AP: The FBI Spied Intensely on MLK’s Widow Long After Assassination, Suggested Intimidating Abernathy

The Associated Press ran a story today about new documents which reveal that the late Coretta Scott King was the subject of intense F.B.I. scrutiny following the assassination of her husband, the Rev. Dr. Martin Luther King, Jr.

    Federal agents spied on the widow of the Rev. Martin Luther King Jr. for several years after his assassination in 1968, according to newly released documents that reveal the F.B.I. worried about her following in the footsteps of the slain civil rights icon.

    In memos that reveal Coretta Scott King being closely followed by the government, the F.B.I. noted concern that she might attempt “to tie the anti-Vietnam movement to the civil rights movement.”

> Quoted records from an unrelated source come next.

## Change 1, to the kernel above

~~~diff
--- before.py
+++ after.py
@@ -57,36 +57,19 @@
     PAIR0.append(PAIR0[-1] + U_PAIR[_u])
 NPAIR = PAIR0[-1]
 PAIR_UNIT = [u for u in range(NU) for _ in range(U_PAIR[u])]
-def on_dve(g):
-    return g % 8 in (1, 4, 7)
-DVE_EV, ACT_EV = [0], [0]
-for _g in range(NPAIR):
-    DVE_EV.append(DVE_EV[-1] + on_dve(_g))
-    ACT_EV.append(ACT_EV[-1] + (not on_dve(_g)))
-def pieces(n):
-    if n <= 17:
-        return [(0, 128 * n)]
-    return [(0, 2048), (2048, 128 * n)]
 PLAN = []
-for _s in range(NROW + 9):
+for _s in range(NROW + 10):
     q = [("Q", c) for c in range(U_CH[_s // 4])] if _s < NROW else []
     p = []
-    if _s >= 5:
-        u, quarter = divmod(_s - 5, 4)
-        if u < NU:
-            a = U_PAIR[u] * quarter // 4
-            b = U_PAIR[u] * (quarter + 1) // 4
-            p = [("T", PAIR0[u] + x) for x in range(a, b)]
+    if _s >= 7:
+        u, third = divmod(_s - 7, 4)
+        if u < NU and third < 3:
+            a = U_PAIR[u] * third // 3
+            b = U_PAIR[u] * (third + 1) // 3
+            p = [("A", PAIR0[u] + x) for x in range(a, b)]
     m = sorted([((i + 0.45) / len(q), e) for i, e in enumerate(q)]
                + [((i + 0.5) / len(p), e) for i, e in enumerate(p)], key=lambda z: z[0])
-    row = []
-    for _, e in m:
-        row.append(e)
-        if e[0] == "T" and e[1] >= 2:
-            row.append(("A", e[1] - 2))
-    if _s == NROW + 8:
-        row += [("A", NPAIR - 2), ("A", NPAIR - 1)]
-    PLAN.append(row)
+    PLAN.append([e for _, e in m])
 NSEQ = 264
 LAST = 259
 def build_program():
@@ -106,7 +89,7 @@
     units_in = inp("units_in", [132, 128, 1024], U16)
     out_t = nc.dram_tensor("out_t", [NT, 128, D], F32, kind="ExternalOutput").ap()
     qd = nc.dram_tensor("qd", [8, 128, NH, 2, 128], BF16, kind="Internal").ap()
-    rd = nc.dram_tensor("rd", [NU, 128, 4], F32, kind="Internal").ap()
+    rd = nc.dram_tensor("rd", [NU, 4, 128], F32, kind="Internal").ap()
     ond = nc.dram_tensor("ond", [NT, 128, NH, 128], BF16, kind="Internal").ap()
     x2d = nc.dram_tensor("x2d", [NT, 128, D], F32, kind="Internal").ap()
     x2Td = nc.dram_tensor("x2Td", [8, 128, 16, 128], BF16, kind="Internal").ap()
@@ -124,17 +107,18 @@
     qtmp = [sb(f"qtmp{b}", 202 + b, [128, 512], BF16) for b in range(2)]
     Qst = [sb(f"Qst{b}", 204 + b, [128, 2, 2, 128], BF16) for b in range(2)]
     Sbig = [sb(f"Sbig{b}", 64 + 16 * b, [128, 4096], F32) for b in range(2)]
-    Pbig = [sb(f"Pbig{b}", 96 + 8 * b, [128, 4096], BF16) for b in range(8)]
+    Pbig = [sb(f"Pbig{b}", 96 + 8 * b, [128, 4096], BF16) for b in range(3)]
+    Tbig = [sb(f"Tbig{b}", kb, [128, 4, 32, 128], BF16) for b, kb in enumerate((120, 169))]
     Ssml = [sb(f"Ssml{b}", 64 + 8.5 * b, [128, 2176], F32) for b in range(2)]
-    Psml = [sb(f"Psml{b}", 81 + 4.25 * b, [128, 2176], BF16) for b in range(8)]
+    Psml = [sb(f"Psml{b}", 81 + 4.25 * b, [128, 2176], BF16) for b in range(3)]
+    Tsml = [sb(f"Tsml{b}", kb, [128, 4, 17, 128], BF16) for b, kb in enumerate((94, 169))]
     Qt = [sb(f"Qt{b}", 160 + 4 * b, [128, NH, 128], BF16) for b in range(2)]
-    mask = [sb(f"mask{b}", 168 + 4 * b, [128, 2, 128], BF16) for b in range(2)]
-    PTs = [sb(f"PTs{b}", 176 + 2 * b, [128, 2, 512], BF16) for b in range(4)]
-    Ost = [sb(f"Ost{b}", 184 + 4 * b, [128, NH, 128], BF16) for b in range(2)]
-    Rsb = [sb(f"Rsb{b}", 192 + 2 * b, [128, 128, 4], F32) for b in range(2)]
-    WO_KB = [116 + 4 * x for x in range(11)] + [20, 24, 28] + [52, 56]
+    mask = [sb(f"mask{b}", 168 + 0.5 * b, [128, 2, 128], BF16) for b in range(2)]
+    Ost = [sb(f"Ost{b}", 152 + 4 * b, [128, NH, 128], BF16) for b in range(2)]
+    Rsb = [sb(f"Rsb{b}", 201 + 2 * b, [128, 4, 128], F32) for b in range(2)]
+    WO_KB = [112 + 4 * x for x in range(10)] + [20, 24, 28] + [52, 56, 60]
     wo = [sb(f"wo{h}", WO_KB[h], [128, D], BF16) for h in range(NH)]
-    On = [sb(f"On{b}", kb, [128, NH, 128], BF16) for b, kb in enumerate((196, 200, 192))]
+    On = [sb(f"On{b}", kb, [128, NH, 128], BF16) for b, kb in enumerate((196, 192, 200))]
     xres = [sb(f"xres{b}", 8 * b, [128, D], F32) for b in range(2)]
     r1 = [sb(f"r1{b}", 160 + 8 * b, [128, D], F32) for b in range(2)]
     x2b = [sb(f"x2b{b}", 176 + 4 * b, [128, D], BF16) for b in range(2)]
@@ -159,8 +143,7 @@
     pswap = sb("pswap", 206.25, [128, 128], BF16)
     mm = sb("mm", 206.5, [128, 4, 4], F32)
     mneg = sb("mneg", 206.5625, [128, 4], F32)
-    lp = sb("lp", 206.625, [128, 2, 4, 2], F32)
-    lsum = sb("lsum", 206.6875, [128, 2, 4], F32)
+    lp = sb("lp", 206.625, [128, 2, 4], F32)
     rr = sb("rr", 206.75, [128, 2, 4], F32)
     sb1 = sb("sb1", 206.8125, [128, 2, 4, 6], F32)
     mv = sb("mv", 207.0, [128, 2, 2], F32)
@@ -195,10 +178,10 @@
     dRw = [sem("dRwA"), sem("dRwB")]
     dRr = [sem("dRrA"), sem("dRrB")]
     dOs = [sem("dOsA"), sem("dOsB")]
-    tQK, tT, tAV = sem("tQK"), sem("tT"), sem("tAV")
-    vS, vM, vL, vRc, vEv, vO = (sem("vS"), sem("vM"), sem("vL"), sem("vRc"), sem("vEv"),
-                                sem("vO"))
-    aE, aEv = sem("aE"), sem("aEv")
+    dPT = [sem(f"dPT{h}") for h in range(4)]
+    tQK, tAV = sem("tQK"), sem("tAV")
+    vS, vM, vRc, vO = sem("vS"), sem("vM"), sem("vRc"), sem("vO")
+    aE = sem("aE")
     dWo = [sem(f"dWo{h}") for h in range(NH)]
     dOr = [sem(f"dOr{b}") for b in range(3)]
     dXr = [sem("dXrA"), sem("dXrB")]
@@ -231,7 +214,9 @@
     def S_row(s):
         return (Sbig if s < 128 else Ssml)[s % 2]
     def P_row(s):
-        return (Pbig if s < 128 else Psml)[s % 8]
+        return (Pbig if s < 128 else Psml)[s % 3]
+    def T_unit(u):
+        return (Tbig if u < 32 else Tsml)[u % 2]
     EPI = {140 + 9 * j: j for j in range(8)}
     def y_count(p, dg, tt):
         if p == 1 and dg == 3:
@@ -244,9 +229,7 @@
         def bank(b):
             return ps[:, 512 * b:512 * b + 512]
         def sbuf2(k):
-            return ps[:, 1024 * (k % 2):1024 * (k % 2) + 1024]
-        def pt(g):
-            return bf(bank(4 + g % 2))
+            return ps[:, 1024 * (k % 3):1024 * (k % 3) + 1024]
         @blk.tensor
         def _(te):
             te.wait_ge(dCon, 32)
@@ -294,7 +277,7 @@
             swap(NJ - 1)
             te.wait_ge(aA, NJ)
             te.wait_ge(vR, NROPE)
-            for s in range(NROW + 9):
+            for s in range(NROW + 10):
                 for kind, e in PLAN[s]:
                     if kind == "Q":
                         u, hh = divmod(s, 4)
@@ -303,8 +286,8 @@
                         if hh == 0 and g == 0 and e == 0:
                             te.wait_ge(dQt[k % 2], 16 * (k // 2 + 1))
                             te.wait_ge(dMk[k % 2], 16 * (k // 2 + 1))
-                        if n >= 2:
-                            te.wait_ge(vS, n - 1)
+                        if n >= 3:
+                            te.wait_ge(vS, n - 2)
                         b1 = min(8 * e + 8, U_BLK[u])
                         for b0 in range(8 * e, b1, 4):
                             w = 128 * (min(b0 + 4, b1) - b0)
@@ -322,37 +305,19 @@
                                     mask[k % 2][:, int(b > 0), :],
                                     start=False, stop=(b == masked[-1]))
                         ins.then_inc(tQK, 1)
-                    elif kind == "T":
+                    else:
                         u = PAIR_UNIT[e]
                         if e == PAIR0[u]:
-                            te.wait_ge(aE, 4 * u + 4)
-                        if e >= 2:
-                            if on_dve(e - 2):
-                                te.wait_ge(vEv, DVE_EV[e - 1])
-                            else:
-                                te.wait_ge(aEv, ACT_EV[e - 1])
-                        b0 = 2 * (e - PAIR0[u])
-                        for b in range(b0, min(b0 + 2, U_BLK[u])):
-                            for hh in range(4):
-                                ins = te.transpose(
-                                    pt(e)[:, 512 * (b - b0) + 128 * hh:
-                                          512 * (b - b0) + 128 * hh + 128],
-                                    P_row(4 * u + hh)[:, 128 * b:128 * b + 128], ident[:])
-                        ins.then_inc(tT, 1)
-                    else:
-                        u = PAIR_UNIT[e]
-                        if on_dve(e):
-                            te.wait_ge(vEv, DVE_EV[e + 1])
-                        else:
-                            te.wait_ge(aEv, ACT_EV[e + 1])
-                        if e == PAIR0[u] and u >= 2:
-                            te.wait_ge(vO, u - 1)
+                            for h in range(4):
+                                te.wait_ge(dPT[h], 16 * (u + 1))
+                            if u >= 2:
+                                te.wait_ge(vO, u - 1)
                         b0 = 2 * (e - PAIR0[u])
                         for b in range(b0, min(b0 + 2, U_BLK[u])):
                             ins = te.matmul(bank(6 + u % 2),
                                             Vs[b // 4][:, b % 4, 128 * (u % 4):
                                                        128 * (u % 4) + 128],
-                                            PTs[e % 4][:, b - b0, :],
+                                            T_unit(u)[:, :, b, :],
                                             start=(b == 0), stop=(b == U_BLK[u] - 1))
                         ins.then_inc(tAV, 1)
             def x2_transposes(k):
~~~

    Four years after Martin Luther King Jr.’s death, the F.B.I. closed its file on Coretta Scott King, saying, “No information has come to the attention of Atlanta which indicates a propensity for violence or affiliation of subversive elements,” according to a memorandum dated Nov. 30, 1972.

    The documents were obtained by Houston television station KHOU in a story published Thursday. Coretta Scott King died in January 2006 at the age of 78.

    [...]

    There is also evidence that the Nixon administration and then-Secretary of State Henry Kissinger were kept informed of the F.B.I.’s nearly constant surveillance.

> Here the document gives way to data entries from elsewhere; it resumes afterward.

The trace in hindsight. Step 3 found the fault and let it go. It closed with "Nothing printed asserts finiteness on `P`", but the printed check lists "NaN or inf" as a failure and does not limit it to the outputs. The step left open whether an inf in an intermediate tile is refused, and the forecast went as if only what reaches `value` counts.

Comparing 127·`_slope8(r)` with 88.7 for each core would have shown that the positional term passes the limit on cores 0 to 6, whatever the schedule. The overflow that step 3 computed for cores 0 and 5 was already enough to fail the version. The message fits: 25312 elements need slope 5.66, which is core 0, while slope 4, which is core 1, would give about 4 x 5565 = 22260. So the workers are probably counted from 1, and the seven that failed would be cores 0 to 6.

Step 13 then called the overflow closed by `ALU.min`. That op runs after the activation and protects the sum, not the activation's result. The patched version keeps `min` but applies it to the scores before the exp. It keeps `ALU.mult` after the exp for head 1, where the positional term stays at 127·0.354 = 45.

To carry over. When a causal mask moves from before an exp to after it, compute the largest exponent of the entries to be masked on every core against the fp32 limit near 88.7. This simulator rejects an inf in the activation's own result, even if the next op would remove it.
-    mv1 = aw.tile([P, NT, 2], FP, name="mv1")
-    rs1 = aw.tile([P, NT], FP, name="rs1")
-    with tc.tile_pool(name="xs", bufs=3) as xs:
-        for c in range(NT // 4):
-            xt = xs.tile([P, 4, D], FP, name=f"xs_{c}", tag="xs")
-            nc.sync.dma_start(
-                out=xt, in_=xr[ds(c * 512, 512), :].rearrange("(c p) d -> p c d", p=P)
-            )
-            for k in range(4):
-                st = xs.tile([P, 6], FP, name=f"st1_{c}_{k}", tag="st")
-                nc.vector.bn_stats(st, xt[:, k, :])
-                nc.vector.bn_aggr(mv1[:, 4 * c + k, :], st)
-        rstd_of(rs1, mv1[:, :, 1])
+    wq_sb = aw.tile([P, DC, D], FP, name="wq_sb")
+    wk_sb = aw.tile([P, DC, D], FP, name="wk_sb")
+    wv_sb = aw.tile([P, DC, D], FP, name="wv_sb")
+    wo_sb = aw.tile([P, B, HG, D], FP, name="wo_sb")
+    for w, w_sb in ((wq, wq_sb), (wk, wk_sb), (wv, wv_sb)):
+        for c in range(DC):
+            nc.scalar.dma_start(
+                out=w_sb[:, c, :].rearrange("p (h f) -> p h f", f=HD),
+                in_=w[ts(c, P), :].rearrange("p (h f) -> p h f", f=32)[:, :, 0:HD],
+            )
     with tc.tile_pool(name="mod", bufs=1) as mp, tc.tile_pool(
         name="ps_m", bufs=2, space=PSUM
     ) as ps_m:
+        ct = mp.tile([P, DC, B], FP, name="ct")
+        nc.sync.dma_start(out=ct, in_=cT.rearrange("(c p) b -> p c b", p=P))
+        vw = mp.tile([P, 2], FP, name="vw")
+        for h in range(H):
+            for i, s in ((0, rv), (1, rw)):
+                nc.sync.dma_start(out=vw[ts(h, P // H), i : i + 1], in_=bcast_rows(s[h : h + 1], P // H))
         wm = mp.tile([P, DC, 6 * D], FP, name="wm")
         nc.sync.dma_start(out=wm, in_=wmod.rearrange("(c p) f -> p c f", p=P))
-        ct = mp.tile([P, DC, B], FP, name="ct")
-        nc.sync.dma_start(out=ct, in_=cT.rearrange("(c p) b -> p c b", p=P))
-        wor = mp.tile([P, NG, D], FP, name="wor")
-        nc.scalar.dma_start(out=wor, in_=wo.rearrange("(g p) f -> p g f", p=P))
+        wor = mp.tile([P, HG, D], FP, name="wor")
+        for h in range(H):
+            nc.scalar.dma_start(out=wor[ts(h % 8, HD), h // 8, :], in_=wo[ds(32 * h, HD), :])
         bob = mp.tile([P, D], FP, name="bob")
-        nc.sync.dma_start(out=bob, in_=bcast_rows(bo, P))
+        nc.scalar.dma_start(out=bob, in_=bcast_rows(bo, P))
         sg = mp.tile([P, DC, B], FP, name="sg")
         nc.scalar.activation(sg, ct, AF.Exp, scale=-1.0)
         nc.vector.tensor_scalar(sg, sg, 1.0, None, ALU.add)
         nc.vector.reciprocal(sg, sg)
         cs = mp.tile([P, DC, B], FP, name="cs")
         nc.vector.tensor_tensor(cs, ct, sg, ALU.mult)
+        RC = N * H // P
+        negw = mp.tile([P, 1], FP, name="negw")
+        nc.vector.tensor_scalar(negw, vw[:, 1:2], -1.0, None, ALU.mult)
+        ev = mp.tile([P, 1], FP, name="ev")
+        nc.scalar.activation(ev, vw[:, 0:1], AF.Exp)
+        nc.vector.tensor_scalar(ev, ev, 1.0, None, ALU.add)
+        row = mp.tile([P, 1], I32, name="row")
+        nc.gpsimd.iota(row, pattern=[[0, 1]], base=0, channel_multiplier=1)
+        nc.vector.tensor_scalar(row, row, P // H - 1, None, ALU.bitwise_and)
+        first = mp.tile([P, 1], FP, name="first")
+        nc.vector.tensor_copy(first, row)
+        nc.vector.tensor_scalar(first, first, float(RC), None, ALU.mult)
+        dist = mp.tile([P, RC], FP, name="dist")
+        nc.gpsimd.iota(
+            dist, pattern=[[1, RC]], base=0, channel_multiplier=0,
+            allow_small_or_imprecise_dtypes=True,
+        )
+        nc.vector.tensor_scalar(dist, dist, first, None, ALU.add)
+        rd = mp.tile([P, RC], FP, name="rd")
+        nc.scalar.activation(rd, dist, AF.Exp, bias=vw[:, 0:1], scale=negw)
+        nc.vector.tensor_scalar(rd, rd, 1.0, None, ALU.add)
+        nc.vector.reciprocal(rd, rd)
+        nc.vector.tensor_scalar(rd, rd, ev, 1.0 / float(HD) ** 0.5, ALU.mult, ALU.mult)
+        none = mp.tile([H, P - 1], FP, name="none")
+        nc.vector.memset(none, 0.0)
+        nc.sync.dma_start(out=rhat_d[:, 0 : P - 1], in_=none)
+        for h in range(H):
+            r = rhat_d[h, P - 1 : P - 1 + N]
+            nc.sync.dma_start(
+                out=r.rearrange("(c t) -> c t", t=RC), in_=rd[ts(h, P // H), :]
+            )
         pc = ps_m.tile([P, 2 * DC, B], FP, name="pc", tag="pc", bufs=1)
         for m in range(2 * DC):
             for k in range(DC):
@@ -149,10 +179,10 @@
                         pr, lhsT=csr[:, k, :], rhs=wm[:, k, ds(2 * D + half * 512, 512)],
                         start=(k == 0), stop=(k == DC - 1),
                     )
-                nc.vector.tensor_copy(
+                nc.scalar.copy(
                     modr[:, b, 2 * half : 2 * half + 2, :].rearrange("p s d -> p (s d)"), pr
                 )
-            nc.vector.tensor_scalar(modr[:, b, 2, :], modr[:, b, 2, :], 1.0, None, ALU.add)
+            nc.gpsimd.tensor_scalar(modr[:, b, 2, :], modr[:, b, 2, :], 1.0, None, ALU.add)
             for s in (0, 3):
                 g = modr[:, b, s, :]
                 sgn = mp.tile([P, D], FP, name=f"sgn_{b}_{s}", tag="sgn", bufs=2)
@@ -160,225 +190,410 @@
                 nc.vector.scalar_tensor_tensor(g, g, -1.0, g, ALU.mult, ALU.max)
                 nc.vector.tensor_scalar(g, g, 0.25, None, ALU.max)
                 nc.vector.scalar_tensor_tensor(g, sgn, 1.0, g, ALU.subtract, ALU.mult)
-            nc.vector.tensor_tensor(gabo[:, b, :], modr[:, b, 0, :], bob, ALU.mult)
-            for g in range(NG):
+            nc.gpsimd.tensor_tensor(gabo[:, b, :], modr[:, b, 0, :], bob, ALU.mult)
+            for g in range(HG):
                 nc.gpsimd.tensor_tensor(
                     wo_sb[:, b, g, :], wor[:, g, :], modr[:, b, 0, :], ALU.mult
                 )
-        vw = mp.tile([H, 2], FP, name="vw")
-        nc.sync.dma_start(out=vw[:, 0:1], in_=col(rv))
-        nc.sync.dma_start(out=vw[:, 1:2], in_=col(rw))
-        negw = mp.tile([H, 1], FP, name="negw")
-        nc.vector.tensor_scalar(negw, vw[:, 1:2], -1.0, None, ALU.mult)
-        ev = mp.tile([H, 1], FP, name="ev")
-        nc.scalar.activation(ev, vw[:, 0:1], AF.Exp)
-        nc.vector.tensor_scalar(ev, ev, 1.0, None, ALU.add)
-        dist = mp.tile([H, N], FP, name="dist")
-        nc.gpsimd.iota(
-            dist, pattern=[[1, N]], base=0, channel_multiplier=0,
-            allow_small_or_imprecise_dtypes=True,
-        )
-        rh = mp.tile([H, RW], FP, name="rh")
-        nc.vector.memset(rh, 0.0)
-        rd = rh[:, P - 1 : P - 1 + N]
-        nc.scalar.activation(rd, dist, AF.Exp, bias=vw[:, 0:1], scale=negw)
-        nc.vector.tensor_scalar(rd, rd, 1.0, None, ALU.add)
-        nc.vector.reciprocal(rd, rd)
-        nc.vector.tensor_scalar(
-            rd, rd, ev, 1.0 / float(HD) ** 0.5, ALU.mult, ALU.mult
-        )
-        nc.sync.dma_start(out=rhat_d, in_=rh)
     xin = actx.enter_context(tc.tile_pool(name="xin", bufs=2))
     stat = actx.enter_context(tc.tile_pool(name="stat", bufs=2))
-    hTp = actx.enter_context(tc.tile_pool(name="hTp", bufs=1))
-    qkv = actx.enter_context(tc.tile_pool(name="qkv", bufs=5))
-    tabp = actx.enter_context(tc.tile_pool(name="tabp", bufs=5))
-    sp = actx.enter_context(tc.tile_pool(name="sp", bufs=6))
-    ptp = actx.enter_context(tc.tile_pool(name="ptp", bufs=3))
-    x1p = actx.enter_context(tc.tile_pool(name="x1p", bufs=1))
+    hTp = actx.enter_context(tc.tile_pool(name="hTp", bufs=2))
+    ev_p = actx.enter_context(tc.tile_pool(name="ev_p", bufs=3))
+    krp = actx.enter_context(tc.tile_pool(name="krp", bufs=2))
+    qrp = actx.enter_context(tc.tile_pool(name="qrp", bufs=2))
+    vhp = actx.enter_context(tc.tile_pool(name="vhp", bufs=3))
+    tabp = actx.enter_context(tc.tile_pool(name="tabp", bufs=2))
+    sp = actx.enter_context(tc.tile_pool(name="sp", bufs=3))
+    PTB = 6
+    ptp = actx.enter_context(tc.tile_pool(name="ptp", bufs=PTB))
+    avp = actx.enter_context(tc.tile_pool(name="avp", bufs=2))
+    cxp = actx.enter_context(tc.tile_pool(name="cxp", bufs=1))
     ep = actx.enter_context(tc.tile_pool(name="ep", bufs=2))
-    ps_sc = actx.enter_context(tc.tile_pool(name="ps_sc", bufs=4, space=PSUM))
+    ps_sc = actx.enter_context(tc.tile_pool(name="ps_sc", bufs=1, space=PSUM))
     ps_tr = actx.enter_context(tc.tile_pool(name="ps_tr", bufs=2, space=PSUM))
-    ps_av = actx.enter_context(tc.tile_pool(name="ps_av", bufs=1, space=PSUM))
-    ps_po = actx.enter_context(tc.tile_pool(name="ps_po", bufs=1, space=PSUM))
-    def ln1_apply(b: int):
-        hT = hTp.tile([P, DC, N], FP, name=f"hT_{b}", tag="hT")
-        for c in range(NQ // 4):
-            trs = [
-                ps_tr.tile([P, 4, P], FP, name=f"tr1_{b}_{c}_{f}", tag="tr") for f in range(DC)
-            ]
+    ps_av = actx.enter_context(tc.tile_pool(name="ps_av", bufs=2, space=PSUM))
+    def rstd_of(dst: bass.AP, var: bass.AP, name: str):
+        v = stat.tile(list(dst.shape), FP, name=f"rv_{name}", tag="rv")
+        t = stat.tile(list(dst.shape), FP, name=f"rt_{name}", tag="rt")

Perhaps the most appalling revelation in the documents, though, involved a suggestion for disorienting and intimidating Ralph Abernathy, Secretary-Treasurer of the Southern Christian Leadership Conference and Dr. King’s closest aide.

    The F.B.I. suggested that Ralph Abernathy, a close aide to Martin Luther King, be made aware of death threats against his life for the benefit of “the disruptive effect of confusing and worrying him.”

I would like to echo the Rev. Dr. Josephy Lowery’s statements, and say that I find the actions of the F.B.I. revealed in these documents to be “despicable and devious.” In one sense, this isn’t really news–the F.B.I.’s sordid history with the civil rights movement is well documented in books like David J. Garrow’s Pulitzer Prize-winning, must-read masterpiece Bearing the Cross: Martin Luther King, Jr., and the Southern Christian Leadership Conference. “The only surprise,” as King’s nephew Isaac Newton Farris, Jr., told the A.P., “is the intensity of the surveillance after his death. It appears it was as intense as the surveillance on my uncle.”

American heroes like Coretta Scott King and Ralph Abernathy deserved better than this.